5.观众之死,Secession,维也纳
策展人皮埃尔•巴尔•布朗(Pierre Bal-Blanc)的这场展览,在唯一一座迥异与破坏并存的现代主义建筑中拉开帷幕,共展出了60年代到70年代之间很多边缘艺术家的作品,探讨的是这些作品在第二个动荡时期和当今社会语境下的意义。给人们带来了很多惊喜,如弗朗茨•萨维尔•瓦金森(Franz Xaver Wagenschön)1770年的玛丽•安托瓦内特(Marie Antoinette)肖像画,最终,这场展览成功地挑战、激活了“观众”这个概念。

《观众之死》现场、2009、Secession,维也纳。
摄影:Wolfgang Thaler
6.《杰拉德•罗肯肖伯:希望VS现实》、慕尼黑Villa Stuck博物馆
由迈克•布斯(Michael Buhrs)和魏瑞娜•海因(Verena Hein)组织的这场展览中,罗肯肖伯(Rockenschaub)再次娴熟地创作了一件与所在地相呼应的作品。对于弗朗茨•凡•斯塔克(Franz von Stuck)雕塑和画室的演绎,是将墙面填充,将大立方体放进房间里,亮点是灰色画和墙上与楼上天花板的红线相互的交叉。且不说罗肯肖伯多面的艺术与音乐创作,想想展览的题目,在许久难见的将不同艺术融合在一起和打破艺术与生活之间界限的乌托邦背景下,再去对这一创作进行读解,就会发现一切非常有意思。

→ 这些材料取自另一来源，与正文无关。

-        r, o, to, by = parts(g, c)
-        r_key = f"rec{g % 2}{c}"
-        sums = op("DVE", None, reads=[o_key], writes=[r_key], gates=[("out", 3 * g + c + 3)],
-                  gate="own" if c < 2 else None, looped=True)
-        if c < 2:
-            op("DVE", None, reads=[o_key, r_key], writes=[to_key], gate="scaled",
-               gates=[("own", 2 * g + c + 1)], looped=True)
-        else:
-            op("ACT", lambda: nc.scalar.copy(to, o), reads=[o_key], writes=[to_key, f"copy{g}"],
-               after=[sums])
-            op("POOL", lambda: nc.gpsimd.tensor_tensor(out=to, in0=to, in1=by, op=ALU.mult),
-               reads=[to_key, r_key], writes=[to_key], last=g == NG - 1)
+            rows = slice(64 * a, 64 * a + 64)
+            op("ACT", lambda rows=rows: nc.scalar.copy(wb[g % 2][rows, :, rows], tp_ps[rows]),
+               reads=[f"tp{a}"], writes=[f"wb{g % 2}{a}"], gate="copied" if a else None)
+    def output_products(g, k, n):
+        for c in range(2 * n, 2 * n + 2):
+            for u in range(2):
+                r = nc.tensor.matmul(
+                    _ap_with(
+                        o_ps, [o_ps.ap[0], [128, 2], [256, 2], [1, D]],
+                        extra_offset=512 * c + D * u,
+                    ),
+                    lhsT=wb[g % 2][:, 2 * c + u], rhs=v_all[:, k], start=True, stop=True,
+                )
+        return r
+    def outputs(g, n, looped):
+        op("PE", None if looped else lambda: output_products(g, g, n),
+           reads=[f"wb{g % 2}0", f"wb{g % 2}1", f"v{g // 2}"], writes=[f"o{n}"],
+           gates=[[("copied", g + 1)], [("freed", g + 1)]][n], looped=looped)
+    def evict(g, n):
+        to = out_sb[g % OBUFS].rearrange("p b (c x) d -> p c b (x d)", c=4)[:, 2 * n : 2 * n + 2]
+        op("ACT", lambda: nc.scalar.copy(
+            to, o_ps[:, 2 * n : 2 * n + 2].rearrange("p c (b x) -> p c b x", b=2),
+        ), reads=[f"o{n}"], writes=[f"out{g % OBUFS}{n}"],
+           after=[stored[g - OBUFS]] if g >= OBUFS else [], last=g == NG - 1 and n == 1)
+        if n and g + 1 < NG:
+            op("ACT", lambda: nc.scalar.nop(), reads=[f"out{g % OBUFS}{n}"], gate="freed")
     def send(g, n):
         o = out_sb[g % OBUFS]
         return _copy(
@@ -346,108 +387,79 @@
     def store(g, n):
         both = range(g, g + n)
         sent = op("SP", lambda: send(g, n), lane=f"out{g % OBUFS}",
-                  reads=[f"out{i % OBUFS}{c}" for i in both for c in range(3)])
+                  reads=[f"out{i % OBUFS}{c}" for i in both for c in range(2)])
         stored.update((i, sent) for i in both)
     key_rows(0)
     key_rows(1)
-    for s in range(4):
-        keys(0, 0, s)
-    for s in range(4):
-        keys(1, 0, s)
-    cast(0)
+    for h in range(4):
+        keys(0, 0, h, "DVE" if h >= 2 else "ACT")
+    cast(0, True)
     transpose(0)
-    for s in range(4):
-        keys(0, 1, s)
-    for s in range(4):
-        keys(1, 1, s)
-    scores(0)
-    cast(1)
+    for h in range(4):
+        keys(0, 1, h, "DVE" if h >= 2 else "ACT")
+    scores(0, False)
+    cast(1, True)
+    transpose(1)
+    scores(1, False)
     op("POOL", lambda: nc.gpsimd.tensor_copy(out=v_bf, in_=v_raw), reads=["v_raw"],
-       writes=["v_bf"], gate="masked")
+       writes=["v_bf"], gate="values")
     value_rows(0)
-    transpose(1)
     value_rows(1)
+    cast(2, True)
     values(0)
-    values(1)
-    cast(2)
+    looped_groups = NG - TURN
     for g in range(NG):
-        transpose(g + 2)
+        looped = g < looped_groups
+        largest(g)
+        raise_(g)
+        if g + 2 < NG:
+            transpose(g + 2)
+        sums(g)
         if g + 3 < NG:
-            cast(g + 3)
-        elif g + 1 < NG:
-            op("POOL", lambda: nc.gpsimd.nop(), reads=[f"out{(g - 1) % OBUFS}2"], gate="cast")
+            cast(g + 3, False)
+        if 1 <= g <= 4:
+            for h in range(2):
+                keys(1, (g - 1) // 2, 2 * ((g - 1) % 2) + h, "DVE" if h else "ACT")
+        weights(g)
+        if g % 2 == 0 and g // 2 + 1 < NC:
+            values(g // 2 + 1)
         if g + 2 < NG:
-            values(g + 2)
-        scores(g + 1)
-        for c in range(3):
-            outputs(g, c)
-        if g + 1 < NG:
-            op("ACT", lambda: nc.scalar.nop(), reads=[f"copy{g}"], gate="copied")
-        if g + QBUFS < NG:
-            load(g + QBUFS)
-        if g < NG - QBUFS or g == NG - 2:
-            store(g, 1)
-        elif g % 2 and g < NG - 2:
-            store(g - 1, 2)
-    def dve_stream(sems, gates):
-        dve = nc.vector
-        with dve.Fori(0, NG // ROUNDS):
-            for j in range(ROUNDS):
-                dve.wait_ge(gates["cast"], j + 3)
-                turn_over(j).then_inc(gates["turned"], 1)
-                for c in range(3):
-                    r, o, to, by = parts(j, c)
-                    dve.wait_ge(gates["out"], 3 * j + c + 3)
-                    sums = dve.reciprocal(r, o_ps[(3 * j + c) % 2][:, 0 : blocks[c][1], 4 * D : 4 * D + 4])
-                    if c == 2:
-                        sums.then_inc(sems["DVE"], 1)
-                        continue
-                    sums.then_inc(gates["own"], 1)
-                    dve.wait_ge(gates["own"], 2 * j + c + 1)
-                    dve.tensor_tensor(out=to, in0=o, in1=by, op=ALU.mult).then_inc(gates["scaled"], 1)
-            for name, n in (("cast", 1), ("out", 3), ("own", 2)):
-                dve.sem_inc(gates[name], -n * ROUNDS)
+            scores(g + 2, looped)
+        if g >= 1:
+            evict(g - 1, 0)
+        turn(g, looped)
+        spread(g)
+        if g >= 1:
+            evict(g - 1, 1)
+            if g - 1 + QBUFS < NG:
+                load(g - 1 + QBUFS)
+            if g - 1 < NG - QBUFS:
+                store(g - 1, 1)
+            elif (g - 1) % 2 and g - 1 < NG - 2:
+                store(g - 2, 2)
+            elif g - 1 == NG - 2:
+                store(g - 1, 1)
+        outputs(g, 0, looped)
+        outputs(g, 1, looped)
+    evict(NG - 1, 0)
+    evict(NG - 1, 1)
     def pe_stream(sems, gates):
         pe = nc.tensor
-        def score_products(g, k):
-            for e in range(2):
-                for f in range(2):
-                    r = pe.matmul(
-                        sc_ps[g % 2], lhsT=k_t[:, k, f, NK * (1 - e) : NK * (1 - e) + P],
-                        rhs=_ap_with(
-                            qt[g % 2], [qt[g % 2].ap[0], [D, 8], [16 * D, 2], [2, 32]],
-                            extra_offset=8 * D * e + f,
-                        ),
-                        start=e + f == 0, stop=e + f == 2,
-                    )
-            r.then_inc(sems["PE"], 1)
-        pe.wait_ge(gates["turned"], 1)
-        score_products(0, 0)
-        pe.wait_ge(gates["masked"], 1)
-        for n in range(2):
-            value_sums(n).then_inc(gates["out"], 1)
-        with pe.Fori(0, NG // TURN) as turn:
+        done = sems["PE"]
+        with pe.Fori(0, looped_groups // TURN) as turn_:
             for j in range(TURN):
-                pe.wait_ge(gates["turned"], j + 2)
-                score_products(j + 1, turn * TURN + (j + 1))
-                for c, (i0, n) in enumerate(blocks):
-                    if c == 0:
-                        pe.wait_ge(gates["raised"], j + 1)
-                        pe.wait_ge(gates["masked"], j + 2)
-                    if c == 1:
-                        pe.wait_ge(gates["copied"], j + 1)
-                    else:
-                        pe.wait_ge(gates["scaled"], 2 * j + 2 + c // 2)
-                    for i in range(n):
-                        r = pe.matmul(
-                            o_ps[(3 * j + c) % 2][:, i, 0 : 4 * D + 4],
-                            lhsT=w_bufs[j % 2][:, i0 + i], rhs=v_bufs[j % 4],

杰拉德•罗肯肖伯的《希望VS现实》现场、2009、慕尼黑Villa Stuck博物馆
摄影:Jan Averwerser
7.乔治•爱德阿格伯:殖民化和殖民化的历史,MAK,维也纳(Georges Adéagbo: Colonization and the History of the Colonized)
爱德阿格伯以创作大密度的作品而广为人知,作品中容纳了大量的参考物。Andreas Kristof组织的这场展览,他将临时的展览空间和部分的收藏以一些一次性的装置填充。这位贝宁出生的艺术家,简直将博物馆的珍藏视为即将化脓的毒瘤,他对空间的侵入更像是“根居型”的介入,从而产生出颠覆性,与1993年艺术家根特•福尔格(Gunther Forg), 珍妮•霍尔泽(Jenny Holzer), 多纳•贾德(Donald Judd)在同一空间内围绕风格和时期而构建的展览很不一样。